Pour Rasmussen, tout cela ne serait pas si grave, "si cette crise financière n’était que celle des riches". Mais comme elle a touché l’économie réelle, elle menace désormais tout le monde, induit la récession dans de nombreux pays, et peut même créer ici et là des crises alimentaires. C’est la fin du rêve néolibéral des marchés parfaits, des tentations et de l’action irresponsable, le grand final de l’approche néolibérale.
Rasmussen a également critiqué le fait qu’il n’y ait que trois agences de notation qui dominent le marché, (Fitch Ratings, Moody's et Standard & Poor's) , ce qui est une absence flagrante de concurrence et rend impossible le contrôle d’un marché financier en expansion où il n’est plus possible de distinguer entre les bons et les mauvais produits, notamment parmi les produits dérivés que de nombreuses banques n’ont pas laissé apparaître dans leurs bilans.
Rasmussen, qui a fait la remarque caustique qu’il "ne faut pas croire que les banques luxembourgeoises sont les plus parfaites du monde" acheva son propos sur quelques propositions : l’Union européenne doit prendre le leadership pour la maîtrise de la crise, comme l’a montré Gordon Brown dont les outils qui n’utilisent pas l’argent des contribuables pour racheter des mauvais produits pourraient être repris aux USA ; il faut plus de transparence, notamment dans les "hedge funds" et le capital-investissement ; il faudra accepter les plaintes pour la récupération de capitaux seulement en fonction du type de produits ; il faudra des règles pour le capital-investissement pour éviter que ne se répètent les cycles prêt-recapitalisation-liquidité-faillite.Concernant les fonds de pension, Rasmussen termina sur une note pessimiste, en rappelant que 40 % de ces fonds étaient placés dans des capitaux-investissement, de sorte que "nous verrons une baisse des garanties pour les pensions des simples citoyens".
Jean Asselborn et Alex Bodry ont relevé au cours de la discussion l’importance du secteur financier pour l’économie luxembourgeoise et le budget d’Etat : un quart du PIB, un septième de l’emploi, plus d’un tiers des rentrées de l’Etat, bref un secteur qui permet au Luxembourg de financer une politique sociale consistante.

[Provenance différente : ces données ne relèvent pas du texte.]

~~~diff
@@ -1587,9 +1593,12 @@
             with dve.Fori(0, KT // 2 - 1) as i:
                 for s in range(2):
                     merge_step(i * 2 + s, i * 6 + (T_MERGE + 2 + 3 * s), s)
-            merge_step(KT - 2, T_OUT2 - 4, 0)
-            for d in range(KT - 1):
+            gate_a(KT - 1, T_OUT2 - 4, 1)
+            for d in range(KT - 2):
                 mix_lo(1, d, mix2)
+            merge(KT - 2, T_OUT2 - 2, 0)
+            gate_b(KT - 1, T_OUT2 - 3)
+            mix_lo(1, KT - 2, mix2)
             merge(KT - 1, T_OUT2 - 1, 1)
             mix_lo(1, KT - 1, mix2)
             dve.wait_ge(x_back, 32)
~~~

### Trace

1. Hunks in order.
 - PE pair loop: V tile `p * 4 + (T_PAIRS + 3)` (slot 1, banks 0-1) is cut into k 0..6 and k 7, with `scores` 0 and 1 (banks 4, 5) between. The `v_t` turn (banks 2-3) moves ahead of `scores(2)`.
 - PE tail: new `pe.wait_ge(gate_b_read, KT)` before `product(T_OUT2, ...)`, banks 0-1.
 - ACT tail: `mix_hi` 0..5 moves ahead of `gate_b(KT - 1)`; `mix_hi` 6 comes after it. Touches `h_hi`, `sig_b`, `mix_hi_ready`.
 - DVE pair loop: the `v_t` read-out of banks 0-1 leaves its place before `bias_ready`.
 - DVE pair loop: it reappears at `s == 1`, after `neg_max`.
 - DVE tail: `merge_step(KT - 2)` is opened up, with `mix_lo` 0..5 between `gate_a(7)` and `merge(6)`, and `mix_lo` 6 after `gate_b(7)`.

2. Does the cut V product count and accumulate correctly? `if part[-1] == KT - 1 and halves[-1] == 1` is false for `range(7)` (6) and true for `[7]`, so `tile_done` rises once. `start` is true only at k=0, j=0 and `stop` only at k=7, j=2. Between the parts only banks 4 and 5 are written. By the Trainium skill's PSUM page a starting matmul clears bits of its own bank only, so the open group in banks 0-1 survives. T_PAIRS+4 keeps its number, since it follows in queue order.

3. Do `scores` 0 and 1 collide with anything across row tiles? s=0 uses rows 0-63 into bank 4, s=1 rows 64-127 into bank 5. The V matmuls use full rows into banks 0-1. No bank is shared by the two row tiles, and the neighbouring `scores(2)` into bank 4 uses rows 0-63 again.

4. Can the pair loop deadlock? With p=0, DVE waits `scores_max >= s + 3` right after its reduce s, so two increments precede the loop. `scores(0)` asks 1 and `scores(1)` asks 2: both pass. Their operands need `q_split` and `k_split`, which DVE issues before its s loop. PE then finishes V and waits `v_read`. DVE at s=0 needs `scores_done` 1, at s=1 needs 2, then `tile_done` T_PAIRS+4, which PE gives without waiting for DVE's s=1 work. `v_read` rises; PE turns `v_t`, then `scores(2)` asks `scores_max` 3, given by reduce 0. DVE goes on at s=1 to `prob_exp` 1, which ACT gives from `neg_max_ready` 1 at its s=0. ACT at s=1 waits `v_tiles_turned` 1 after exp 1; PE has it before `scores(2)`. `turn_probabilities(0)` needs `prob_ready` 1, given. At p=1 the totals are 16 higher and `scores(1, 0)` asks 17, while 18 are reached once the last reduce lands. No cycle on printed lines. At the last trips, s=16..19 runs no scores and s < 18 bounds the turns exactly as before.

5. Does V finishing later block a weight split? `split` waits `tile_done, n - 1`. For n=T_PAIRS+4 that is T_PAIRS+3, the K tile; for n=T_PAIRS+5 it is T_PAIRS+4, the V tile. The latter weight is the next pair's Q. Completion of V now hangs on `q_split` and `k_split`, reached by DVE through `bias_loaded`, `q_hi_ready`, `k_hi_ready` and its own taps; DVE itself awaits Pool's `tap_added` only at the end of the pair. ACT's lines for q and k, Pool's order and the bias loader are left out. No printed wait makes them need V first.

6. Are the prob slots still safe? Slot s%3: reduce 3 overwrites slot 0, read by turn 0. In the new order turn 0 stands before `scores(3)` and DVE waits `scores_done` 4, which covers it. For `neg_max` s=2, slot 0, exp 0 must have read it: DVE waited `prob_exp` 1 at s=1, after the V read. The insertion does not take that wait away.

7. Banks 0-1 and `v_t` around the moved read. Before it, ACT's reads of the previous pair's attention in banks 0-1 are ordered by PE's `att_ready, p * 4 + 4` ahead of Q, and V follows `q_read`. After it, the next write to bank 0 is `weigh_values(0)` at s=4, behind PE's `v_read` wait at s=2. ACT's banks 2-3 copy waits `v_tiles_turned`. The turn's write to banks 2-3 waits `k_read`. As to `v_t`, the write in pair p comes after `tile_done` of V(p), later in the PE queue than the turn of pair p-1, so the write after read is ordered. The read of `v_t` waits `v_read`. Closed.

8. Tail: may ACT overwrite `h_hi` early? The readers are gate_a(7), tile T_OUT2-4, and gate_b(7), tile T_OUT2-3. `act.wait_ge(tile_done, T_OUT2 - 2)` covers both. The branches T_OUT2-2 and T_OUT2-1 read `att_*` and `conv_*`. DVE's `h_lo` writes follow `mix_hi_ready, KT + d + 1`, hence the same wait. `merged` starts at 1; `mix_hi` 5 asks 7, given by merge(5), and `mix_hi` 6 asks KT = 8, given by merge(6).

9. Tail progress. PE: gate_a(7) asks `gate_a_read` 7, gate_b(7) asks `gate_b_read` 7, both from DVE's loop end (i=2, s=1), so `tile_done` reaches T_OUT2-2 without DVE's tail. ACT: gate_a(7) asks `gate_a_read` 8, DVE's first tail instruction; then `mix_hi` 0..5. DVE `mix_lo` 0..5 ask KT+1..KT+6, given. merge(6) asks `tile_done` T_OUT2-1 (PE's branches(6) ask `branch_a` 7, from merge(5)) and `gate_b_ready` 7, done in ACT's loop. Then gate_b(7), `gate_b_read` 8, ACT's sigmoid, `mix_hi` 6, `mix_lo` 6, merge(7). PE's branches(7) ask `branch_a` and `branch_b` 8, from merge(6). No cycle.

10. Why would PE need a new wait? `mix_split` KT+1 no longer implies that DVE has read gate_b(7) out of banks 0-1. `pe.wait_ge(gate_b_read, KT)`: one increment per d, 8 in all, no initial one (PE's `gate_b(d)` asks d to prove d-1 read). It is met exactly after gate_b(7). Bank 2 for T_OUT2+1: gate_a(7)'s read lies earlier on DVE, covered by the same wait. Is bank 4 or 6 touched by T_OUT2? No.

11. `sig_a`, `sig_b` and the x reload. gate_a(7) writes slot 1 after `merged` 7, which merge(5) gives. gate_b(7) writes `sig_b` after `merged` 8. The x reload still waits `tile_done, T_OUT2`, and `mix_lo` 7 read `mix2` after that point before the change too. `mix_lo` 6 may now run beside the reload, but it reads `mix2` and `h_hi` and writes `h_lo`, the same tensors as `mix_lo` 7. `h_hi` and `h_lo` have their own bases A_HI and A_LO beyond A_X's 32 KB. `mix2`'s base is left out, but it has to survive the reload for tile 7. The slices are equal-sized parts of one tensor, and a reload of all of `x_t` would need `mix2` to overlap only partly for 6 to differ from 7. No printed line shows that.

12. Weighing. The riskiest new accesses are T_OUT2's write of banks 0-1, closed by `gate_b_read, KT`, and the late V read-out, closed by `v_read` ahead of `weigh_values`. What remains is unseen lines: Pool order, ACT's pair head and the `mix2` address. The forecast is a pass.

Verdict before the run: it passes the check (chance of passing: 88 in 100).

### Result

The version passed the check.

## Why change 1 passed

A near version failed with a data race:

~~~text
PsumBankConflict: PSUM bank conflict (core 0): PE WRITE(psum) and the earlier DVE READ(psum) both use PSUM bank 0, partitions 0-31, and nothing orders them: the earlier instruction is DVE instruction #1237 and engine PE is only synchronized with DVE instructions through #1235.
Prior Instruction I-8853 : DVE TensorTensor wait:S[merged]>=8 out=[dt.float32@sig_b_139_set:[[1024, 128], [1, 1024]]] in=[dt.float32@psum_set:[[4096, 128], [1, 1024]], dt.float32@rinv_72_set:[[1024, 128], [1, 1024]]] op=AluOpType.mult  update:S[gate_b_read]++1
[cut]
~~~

Or, la croissance prévue pour le Luxembourg est de 2,3 % pour 2008 et de seulement 1,8 % pour 2009, ce qui risque d’avoir des répercussions négatives sur l’emploi. Alex Bodry, qui s’est étonné de l’unanimité qui salue tout d’un coup l’intervention de l’Etat et qui a exprimé ses doutes sur la persistance de cette unanimité, a plaidé pour un Etat qui « ne soit pas un Etat pompier, mais un Etat efficace qui investit, régule et anticipe ». Le président du LSAP a également déclaré que pour lui, le projet de budget 2009, avec ses baisses d’impôt, son crédit d’impôt et d’autres mesures qui renforcent le pouvoir d’achat notamment des ménages les plus modestes, était de fait un programme national de conjoncture, même si "le président de l’Eurogroupe" en l’occurrence le Premier ministre Juncker, n’en voulait pas au niveau européen. Le prix de cette démarche sera cependant la multiplication par deux et en quelques semaines de la dette publique.